Direct naar artikelinhoud

Toekomst Fyra blijft koffiedik kijken

De Belgische en Nederlandse spoorwegmaatschappijen hebben nog geen concrete datum waarop er een alternatief voor de Fyra beschikbaar zal zijn. Over de toekomst van de Fyra zelf hebben de NMBS en NS sterke twijfels.

Een hoorzitting van het Belgische, het Nederlandse en het Benelux-parlement moest meer duidelijkheid brengen over de Fyra. De 22 parlementsleden waren uiterst kritisch voor de NMBS en NS, die volgens hen de oude Beneluxtrein achter de hand hadden moeten houden als alternatief voor de problematische Fyra. Volgens de Belgische parlementariërs moet de Beneluxtrein permanent terugkomen.

Op de hoorzitting kwamen veel vragen, maar weinig antwoorden. Zo wilden alle parlementsleden weten wanneer er weer een rechtstreekse treinverbinding tussen Brussel en Amsterdam zou komen, als tijdelijk alternatief voor de geschrapte Fyra. Maar de NMBS en NS konden alleen aangeven dat ze eind deze week een voorstel zullen doen.

Een complicerende factor is dat het treinpad van de oude Beneluxtrein in Nederland al aan andere treinen is toegekend. De Nederlandse infrastructuurbeheerder ProRail zei gisteren de route tussen Den Haag en Brussel te kunnen vrijmaken, maar ook dan moeten nog locomotieven, extra personeel en financiële middelen worden gevonden. "Ik snap dat het heel vervelend is voor de reizigers, maar we werken met man en macht, letterlijk dag en nacht, aan die alternatieve verbinding", zei Meerstadt. De parlementsleden reageerden teleurgesteld op de mededeling. "We willen geen plannen, we willen treinen", zei het Kamerlid Betty de Boer (VVD).

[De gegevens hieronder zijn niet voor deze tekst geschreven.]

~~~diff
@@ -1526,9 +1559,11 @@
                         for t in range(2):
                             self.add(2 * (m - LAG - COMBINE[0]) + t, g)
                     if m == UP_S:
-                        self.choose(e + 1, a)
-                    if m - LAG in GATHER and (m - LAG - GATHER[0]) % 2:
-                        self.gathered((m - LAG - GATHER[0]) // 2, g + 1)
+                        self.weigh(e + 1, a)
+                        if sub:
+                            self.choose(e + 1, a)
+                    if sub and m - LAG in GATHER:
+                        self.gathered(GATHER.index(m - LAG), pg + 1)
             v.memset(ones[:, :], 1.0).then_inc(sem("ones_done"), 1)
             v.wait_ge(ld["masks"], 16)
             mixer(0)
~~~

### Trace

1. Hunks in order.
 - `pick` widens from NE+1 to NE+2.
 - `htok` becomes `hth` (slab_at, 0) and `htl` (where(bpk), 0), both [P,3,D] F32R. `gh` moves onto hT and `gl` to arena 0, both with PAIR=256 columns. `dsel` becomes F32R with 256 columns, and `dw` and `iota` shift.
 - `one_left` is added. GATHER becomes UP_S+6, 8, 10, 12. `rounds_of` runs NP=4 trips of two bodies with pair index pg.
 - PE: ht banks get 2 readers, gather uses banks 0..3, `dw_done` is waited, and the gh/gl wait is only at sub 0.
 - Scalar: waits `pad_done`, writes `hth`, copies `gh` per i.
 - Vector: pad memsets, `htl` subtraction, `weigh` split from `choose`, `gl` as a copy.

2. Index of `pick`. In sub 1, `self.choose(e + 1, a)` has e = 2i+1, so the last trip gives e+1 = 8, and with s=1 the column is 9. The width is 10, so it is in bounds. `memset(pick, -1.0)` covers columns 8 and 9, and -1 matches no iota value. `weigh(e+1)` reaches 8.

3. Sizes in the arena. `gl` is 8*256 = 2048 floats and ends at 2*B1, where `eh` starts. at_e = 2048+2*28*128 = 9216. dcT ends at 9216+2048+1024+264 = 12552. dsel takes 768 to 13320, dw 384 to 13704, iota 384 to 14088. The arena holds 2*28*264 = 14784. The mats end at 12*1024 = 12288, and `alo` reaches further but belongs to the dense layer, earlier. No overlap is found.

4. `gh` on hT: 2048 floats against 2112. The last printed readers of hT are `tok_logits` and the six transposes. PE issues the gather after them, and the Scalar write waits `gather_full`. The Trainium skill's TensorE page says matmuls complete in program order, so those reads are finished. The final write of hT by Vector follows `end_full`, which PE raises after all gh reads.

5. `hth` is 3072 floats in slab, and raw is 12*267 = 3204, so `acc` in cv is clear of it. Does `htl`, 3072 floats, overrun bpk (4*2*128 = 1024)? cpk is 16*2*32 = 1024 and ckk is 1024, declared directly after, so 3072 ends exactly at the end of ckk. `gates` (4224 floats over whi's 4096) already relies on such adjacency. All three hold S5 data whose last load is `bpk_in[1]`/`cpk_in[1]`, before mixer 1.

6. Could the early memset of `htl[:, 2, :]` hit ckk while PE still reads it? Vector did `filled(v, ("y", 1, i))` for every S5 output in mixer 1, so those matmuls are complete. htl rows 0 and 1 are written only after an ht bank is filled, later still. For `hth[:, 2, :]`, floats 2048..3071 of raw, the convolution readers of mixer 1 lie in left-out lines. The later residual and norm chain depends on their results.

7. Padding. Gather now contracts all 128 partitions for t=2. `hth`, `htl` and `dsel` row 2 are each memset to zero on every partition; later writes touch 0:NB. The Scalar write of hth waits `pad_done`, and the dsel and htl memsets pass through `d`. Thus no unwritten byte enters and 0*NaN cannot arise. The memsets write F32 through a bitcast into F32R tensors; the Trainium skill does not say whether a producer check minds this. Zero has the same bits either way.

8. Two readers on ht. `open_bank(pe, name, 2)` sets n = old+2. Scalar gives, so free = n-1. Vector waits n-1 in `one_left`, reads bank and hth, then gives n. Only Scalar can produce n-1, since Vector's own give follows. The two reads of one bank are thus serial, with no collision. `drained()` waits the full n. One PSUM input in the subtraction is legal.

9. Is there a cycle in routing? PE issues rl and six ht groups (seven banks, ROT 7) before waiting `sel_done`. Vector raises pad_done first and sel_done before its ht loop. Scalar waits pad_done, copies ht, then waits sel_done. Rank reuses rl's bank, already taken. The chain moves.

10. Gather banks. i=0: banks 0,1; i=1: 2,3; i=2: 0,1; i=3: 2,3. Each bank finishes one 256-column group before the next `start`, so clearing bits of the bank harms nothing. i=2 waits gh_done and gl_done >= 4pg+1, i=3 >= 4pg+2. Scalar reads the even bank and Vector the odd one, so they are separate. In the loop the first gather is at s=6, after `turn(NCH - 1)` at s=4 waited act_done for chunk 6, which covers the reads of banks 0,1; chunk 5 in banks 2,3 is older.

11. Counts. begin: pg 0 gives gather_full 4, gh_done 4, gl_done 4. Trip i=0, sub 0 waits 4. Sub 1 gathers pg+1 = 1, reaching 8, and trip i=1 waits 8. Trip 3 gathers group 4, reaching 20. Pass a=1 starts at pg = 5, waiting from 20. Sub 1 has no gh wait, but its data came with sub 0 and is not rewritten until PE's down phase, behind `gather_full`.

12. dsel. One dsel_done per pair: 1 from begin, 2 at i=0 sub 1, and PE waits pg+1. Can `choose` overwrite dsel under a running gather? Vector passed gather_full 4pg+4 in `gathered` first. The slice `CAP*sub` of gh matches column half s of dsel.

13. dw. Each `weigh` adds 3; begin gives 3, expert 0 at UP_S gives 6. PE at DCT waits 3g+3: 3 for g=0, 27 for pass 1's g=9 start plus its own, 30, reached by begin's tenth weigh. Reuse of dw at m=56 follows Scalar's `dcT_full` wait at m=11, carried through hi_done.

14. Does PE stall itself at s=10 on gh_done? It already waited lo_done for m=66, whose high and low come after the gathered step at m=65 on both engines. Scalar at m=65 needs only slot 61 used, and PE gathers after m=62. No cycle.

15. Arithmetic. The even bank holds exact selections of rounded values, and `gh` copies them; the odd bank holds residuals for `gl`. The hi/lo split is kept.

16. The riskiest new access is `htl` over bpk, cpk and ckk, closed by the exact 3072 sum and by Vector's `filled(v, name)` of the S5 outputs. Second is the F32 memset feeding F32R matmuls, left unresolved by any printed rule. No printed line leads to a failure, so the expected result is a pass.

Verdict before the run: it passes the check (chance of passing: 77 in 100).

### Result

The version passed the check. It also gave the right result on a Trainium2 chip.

De NS en NMBS hielden een eensgezind verhaal, met veel wederzijdse complimenten voor de samenwerking. Maar de parlementen waren kritischer over die samenwerking. Ze hadden vooral vragen over het grote verschil in aantal treinen - zestien voor de NS, drie voor de NMBS - en het feit dat alleen de NMBS de oplevering van hun Fyratreinen had geweigerd. "Kan de NMBS unilateraal besluiten die drie Fyra's niet af te nemen?", vroeg het Nederlandse Kamerlid Stientje van Veldhoven (D66) zich af. "De NMBS en NS lijken op een verschillend spoor te zitten", aldus Jef Van den Bergh (CD&V). "Wat als België afhaakt en Nederland niet?"

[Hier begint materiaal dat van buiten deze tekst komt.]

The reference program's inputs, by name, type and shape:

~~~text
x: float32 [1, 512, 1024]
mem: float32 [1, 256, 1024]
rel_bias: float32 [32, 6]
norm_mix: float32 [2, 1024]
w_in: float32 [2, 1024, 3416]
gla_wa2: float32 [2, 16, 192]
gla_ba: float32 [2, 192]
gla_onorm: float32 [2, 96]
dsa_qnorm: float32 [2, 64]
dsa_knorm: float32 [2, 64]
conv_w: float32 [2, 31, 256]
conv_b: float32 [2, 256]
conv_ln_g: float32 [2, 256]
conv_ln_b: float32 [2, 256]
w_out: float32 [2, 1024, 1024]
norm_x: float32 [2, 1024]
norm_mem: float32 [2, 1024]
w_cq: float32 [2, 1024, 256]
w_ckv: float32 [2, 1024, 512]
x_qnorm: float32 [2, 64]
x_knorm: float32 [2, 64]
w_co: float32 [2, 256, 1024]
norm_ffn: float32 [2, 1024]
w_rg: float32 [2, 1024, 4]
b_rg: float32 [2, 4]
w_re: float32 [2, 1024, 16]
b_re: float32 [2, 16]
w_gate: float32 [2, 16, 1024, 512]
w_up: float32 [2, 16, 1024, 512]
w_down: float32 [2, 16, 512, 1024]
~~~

De topmannen van de NMBS (Marc Descheemaecker) en NS (Bert Meerstadt) lieten zich niet uit elkaar spelen, maar op politiek vlak bleek wel een verschil in visie. Terwijl alle Belgische parlementsleden pleitten voor een permanente terugkeer van de rechtstreekse intercity tussen Amsterdam en Brussel, wezen de meeste Nederlandse kamerleden die optie af. Steven Vandeput (N-VA) verwoordde het standpunt van alle Belgische partijen: "De Beneluxtrein was geen peis en vree, maar de trein gaf antwoord aan een nood. We hebben een flexibele, vlotte en regelmatige verbinding nodig tussen Amsterdam en Brussel, betaalbaar voor de huis-, tuin- en keukengebruiker."

Akkoorden herbekijken

Maar de Nederlandse parlementariërs reageerden afwijzend. "We hebben niet al die miljarden geïnvesteerd om de Beneluxtrein aan te houden", aldus Sander de Rouwe (CDA). Nederland heeft veel meer geïnvesteerd in het Fyraproject dan België. De NMBS en NS wezen de terugkeer van de Beneluxtrein niet af, maar waarschuwden wel dat de financiële akkoorden dan herbekeken zouden moeten worden.

De spoorwegmaatschappijen verdedigden ten slotte de keuze voor AnsaldoBreda in 2004. De problemen in Denemarken met de Italiaanse treinbouwer waren nog niet bekend, en door het beperkte aantal treinen bleef AnsaldoBreda als enige over in de openbare aanbesteding. NS-baas Meerstadt ontkende dat de keuze beïnvloed werd door de hoge prijs die de NS voor de concessie van de hogesnelheidslijn betaalde.